2. **LLM fallback** when regex returns empty AND model is configured —
Ollama-shape `/api/chat` with format=json, schema-tight system
prompt, temperature 0.
3. **Per-process cache** — paraphrase + rejudge passes hit the same
query 4× per run; cache prevents 4× LLM cost per query.
4. **Off-by-default**`-llm-role-extract` flag (CLI) +
`LLM_ROLE_EXTRACT=1` env var (harness) opt in. Default behavior
is unchanged from real_003b.
## Verification — what's proven
**Unit tests (8 new in `scripts/playbook_lift/main_test.go`):**
- `TestRoleExtractor_RegexFirst` — when regex matches, LLM is NOT
called (cost discipline preserved on the 75% of queries the regex
handles).
- `TestRoleExtractor_LLMFallback` — shorthand query goes to LLM,
result is used.
- `TestRoleExtractor_LLMOffLeavesEmpty` — without model configured,
shorthand returns empty (current default).
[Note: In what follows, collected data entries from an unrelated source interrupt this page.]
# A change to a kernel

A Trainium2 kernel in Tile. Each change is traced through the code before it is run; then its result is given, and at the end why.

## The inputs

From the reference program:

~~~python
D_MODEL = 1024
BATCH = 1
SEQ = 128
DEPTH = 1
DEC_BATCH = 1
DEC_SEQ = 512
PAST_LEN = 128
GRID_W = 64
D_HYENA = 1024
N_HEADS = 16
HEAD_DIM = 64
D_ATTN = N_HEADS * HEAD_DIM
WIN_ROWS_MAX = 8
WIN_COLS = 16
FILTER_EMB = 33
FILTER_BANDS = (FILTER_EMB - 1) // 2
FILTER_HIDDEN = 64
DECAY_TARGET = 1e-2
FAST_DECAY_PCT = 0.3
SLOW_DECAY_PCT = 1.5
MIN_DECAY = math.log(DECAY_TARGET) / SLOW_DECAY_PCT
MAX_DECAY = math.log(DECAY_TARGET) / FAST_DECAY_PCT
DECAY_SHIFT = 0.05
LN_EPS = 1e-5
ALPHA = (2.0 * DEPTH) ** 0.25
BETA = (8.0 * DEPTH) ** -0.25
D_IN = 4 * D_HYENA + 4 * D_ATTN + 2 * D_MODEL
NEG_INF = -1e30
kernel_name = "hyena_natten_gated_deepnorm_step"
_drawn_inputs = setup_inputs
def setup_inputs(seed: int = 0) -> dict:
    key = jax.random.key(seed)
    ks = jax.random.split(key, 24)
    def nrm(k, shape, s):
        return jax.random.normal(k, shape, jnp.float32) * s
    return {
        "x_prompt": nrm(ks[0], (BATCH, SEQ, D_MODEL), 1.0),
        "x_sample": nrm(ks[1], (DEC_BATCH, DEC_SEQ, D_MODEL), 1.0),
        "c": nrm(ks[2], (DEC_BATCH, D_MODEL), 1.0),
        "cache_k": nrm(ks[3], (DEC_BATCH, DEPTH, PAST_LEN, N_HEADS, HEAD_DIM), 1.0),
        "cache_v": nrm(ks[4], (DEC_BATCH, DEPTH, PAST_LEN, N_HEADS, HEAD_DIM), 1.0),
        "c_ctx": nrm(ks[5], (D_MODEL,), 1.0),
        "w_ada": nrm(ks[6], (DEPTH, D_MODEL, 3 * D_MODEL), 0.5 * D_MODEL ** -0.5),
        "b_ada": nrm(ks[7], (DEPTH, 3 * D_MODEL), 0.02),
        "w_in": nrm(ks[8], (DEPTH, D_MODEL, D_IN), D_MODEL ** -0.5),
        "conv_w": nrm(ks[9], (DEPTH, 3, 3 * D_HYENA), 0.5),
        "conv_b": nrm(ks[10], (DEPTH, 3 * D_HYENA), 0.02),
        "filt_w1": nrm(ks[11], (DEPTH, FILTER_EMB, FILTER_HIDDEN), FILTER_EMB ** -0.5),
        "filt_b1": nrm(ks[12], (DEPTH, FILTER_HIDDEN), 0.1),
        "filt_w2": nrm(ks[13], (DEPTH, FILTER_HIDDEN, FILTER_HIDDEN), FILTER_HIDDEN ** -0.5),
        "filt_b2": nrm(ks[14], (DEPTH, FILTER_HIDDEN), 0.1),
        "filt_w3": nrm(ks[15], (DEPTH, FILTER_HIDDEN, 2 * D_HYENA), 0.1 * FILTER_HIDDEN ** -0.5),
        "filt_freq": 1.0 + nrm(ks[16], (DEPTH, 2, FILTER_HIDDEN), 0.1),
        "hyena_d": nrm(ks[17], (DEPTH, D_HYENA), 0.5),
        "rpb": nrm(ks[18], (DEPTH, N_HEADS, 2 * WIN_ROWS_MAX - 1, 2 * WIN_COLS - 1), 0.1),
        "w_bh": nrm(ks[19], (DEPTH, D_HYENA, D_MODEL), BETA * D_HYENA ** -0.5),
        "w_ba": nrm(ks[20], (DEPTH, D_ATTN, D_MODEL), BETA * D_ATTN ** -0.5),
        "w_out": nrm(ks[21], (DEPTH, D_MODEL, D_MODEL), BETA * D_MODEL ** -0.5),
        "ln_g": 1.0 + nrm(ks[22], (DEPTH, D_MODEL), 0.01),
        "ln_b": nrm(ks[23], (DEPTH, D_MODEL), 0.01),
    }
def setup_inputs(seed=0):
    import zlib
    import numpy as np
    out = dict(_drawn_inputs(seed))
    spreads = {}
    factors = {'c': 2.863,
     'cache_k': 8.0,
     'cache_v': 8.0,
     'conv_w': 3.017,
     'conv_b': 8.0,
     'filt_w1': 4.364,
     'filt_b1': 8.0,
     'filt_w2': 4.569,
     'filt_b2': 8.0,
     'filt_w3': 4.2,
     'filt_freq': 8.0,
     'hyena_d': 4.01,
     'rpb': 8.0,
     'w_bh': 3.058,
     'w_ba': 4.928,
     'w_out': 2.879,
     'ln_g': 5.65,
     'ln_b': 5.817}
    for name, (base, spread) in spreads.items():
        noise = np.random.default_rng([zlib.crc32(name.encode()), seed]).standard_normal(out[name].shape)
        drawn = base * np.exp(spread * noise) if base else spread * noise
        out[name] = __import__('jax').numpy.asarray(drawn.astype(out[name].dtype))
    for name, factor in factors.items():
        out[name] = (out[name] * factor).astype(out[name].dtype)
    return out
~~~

- `TestRoleExtractor_Cache` — 3 calls to same query = 1 LLM hit.
- `TestRoleExtractor_NilSafe` — nil receiver runs regex only;
matrixSearch + playbookRecord don't need a guard.
- `TestExtractRoleViaLLM_HTTPError` + `_BadJSON` — failure paths
surface error so caller can fall back cleanly.
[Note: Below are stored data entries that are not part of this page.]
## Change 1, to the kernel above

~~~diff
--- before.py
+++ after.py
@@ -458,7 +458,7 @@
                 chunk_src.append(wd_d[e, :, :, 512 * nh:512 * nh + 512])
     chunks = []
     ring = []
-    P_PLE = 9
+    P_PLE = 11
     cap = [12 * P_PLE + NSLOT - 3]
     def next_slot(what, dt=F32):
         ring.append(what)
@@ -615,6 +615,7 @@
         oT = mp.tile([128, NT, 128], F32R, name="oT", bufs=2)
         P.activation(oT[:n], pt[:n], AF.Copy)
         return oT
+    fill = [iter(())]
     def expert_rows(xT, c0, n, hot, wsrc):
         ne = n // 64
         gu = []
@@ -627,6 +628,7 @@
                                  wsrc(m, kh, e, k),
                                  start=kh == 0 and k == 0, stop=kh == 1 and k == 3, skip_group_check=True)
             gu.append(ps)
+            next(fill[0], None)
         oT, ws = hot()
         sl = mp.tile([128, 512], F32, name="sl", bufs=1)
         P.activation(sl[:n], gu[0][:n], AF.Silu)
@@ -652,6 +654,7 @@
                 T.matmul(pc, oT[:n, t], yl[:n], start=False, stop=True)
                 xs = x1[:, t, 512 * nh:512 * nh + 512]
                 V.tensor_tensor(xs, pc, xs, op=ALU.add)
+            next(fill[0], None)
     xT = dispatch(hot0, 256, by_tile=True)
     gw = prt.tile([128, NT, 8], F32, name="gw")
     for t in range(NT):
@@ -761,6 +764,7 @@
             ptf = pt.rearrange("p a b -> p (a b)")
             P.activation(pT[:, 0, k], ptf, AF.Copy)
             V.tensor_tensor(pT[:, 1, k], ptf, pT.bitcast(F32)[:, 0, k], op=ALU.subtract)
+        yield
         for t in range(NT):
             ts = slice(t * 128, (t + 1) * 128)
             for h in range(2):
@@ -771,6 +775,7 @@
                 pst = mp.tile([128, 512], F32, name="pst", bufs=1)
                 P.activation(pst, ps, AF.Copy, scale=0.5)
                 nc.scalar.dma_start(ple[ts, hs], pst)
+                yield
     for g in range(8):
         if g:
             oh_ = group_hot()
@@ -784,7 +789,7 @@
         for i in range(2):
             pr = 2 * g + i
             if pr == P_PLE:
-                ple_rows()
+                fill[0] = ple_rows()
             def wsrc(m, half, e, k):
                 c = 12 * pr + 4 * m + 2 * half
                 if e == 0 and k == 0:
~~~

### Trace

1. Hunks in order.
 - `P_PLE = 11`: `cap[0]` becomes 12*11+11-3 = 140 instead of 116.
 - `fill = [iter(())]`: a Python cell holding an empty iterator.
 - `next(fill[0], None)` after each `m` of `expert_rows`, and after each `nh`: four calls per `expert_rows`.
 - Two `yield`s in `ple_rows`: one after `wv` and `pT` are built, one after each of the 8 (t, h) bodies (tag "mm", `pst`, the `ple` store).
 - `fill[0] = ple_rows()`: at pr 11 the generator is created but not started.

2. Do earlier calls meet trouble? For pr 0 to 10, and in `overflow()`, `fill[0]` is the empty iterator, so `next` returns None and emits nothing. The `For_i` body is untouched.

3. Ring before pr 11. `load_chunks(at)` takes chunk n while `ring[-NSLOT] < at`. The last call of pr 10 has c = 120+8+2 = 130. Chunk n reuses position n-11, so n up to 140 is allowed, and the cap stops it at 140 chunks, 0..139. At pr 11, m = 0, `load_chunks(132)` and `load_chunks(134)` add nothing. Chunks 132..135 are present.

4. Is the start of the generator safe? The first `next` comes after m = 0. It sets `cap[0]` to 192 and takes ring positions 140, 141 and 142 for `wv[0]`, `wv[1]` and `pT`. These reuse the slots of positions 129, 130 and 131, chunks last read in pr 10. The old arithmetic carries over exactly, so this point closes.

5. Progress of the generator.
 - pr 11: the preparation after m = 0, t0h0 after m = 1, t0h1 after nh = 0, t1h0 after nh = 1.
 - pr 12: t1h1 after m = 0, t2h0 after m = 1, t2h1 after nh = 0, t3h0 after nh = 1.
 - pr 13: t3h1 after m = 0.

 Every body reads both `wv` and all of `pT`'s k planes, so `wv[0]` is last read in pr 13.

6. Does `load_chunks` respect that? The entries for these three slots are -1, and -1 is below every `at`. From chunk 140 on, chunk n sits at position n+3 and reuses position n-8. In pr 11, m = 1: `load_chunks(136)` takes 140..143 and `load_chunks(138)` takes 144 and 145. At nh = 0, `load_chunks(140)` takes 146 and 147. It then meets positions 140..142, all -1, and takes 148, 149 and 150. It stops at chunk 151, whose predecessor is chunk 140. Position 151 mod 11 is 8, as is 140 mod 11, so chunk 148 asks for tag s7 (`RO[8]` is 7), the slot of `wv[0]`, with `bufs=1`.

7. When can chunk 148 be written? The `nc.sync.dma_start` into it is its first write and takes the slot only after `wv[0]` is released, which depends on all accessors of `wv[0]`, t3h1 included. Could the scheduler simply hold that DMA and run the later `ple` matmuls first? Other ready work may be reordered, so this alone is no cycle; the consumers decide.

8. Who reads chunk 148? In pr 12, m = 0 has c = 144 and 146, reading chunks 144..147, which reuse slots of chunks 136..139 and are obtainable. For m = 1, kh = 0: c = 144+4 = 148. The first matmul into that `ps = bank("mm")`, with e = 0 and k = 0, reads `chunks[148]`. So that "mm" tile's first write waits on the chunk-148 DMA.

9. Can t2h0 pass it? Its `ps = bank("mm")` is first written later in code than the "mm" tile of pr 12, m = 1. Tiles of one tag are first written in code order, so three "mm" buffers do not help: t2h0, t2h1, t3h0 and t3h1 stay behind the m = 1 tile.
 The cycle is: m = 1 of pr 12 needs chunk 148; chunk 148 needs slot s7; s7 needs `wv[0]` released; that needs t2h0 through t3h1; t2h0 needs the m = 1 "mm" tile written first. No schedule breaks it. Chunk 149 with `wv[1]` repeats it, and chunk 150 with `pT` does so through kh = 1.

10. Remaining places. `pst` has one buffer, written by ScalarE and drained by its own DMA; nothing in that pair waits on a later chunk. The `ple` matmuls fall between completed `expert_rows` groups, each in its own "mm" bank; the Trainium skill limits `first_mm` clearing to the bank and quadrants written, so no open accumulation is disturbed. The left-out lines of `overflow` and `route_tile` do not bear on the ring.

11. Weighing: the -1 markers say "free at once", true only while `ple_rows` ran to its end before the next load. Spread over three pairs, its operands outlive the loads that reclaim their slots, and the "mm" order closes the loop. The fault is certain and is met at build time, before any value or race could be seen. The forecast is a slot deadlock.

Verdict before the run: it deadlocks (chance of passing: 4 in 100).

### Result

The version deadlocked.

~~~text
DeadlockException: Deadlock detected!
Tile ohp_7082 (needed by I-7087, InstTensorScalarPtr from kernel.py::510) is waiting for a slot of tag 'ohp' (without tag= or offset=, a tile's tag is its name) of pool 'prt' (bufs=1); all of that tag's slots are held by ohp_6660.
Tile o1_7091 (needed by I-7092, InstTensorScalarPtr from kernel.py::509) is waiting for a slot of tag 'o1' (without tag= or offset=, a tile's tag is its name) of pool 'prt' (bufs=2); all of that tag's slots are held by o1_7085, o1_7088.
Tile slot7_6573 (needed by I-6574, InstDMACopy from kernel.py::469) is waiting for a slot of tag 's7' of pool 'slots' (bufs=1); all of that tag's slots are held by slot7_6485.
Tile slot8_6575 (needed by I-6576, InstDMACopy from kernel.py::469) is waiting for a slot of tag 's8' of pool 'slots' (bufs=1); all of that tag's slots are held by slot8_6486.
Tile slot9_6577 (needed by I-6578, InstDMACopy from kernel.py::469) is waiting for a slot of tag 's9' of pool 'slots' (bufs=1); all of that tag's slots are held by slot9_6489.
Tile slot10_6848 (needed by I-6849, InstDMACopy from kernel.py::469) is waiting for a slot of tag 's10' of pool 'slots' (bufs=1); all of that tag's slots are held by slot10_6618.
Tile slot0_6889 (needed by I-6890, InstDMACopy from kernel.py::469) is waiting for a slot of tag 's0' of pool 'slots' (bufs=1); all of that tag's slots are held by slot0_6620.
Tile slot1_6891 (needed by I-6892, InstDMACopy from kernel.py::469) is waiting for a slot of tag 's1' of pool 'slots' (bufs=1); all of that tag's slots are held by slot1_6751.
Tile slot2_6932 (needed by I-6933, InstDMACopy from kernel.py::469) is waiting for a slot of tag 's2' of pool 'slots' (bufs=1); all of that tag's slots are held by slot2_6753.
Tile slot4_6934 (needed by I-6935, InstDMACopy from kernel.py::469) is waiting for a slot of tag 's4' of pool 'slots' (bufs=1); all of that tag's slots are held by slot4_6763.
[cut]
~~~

- `TestRoleExtractor_ClosesCrossRoleShorthandBleed` — the synthetic
witness for the real_003 scenario: when both record AND query are
shorthand (regex returns "" for both), LLM produces DIFFERENT role
tokens for CNC Operator vs Forklift Operator queries → matrix
gate's cross-role rejection fires correctly. This is the load-bearing
verification — paired with `internal/matrix/playbook_test.go`'s
`TestInjectPlaybookMisses_RoleGateRejectsCrossRole` (which uses
the exact role tokens this test produces).
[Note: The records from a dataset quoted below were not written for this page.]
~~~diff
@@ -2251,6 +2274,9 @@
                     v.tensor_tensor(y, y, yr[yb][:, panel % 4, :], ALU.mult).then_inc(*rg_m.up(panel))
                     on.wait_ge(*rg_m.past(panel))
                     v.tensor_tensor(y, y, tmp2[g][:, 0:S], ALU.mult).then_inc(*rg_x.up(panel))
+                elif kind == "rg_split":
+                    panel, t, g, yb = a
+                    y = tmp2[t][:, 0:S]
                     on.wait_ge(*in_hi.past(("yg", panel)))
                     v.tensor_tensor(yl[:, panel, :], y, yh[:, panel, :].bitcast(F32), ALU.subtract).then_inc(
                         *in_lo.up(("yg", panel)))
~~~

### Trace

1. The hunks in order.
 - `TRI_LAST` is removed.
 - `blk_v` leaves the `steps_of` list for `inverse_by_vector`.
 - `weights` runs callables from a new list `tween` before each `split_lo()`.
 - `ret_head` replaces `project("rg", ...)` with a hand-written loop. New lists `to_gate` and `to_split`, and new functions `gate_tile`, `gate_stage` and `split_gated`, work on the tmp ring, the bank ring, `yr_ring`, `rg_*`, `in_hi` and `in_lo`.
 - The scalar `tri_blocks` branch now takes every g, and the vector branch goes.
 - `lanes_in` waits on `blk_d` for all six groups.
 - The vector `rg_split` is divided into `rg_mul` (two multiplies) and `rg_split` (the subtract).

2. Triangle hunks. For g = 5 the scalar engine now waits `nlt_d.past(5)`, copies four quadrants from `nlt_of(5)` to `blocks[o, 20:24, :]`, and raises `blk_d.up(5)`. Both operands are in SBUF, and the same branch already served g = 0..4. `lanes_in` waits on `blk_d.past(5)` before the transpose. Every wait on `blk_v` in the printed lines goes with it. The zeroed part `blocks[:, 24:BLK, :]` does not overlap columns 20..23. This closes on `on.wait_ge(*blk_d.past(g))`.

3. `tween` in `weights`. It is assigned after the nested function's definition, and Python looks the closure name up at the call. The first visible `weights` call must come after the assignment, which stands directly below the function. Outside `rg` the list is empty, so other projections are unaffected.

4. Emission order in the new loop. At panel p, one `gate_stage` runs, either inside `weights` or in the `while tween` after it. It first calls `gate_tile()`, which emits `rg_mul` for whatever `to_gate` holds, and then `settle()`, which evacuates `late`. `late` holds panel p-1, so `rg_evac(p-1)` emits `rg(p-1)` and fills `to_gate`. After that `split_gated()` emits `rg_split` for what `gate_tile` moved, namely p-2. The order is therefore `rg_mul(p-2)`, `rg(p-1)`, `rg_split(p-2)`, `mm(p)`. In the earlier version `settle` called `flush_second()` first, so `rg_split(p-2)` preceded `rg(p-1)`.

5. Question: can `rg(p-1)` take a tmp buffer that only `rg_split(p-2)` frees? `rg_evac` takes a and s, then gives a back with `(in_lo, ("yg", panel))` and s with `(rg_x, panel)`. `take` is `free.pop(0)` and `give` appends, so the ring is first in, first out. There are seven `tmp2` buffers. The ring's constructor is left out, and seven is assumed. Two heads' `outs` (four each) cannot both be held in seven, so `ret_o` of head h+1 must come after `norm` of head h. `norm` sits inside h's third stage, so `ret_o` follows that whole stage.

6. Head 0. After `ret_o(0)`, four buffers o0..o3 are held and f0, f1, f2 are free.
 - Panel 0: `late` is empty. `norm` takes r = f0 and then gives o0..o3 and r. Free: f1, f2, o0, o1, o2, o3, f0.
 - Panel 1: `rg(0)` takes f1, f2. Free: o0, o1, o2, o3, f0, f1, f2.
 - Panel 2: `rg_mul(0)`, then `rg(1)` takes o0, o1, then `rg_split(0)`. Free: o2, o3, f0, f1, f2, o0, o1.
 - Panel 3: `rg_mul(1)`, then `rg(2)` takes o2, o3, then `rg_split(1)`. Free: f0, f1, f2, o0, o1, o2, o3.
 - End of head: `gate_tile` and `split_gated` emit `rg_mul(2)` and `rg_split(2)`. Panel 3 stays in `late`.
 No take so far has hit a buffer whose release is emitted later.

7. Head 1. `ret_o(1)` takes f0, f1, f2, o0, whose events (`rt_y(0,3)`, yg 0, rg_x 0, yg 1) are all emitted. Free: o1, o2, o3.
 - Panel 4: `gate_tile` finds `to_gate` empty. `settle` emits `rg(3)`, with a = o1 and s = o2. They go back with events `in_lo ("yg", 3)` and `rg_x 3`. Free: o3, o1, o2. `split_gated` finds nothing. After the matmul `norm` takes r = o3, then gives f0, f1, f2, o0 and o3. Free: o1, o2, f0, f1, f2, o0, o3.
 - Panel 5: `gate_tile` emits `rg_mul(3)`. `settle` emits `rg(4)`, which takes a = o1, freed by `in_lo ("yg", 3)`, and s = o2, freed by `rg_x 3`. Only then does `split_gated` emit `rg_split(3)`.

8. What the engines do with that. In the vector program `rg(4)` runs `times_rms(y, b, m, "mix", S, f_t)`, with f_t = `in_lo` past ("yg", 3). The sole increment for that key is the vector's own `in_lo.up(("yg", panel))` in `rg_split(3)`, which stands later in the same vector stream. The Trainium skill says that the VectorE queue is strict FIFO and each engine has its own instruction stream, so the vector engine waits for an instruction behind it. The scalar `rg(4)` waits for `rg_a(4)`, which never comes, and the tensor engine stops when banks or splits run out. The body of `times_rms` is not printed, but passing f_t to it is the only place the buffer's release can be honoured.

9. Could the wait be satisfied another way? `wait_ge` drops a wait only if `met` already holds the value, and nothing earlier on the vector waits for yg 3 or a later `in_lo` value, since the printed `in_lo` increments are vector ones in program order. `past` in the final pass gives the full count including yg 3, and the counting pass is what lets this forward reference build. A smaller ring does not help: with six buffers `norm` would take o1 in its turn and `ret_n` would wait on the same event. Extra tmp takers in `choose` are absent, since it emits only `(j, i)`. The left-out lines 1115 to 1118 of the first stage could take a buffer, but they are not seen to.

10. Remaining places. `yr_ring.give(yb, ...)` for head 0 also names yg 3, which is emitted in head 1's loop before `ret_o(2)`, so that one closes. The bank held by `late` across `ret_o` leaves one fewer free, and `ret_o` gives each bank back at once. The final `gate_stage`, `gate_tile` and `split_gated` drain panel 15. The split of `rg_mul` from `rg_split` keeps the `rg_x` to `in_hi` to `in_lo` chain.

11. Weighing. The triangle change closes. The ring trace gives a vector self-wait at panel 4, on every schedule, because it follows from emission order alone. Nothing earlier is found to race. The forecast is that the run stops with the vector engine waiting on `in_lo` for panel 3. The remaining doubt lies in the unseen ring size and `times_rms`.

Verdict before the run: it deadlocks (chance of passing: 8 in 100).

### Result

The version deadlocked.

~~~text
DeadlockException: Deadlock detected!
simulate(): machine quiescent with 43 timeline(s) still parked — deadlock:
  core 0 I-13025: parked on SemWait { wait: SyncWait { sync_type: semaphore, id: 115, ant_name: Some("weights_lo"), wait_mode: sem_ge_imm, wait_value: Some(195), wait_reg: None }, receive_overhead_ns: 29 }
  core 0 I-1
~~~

## Verification — what real_004 (live harness) shows
Same 40-query stress file as real_003. With `LLM_ROLE_EXTRACT=1`:
| Run | recordings | shorthand recordings | boosts | Detroit cluster bleed |
|---|---:|---:|---:|---|
| real_003 (regex only) | 7 | 1 (CNC) | 14 | **YES — w-2404 leaked** |
| real_003b (extended regex) | 11 | 1 (Pickers) | 31 | none observed |
| real_004 (regex + LLM) | 5 | 0 | 16 | none observed |
real_004's shorthand-recordings = 0 is stochastic (HNSW build is
non-deterministic across runs, so cold-pass top-1 varies and so does
which queries trigger discovery). The LLM is doing work — boosts
fired across all 4 styles for the Loaders + Packers + Shipping Clerk
clusters, including shorthand queries. But the dataset didn't
naturally produce a shorthand recording in this run, so we can't
read a clean "with-vs-without" reality-test signal on the bleed.
**This is why the unit-test witness exists.** The reality test confirms
no regressions; the unit test proves the extraction-layer correctness
on the exact failure mode real_003 surfaced. Together they cover the
fix.
## Cost note
LLM extraction adds ~1-3s per shorthand query on local qwen2.5. Per
real_004 timing the harness took ~10 minutes for 40 queries with LLM
on (vs ~2 min in real_003b). The cache makes paraphrase + rejudge
passes free; first-touch shorthand queries pay the LLM cost once.
For production hot paths (inbox parsing, retrieve), the LLM cost is
prohibitive. The right architecture there is to extract role at
INGEST time (when queries land in the inbox parser) and pass the
already-resolved role through the request — same pattern as
multi_coord_stress's existing `Demand{Role: ...}` shape. The harness
LLM extractor is for reality-test coverage of arbitrary query shapes;
production should never need it.
## Repro
```bash
# Generate the same 40-query stress file
go run scripts/cutover/gen_real_queries.go -limit 10 -styles all > tests/reality/real_coord_queries_v2.txt
# With LLM extractor (closes shorthand hole)
QUERIES_FILE=tests/reality/real_coord_queries_v2.txt RUN_ID=real_004 \
WITH_PARAPHRASE=0 WITH_REJUDGE=0 LLM_ROLE_EXTRACT=1 \
./scripts/playbook_lift.sh
# Without LLM extractor (regex-only — current default)
QUERIES_FILE=tests/reality/real_coord_queries_v2.txt RUN_ID=real_004_regex_only \
WITH_PARAPHRASE=0 WITH_REJUDGE=0 \
./scripts/playbook_lift.sh
```
Evidence: `reports/reality-tests/playbook_lift_real_004.{json,md}`.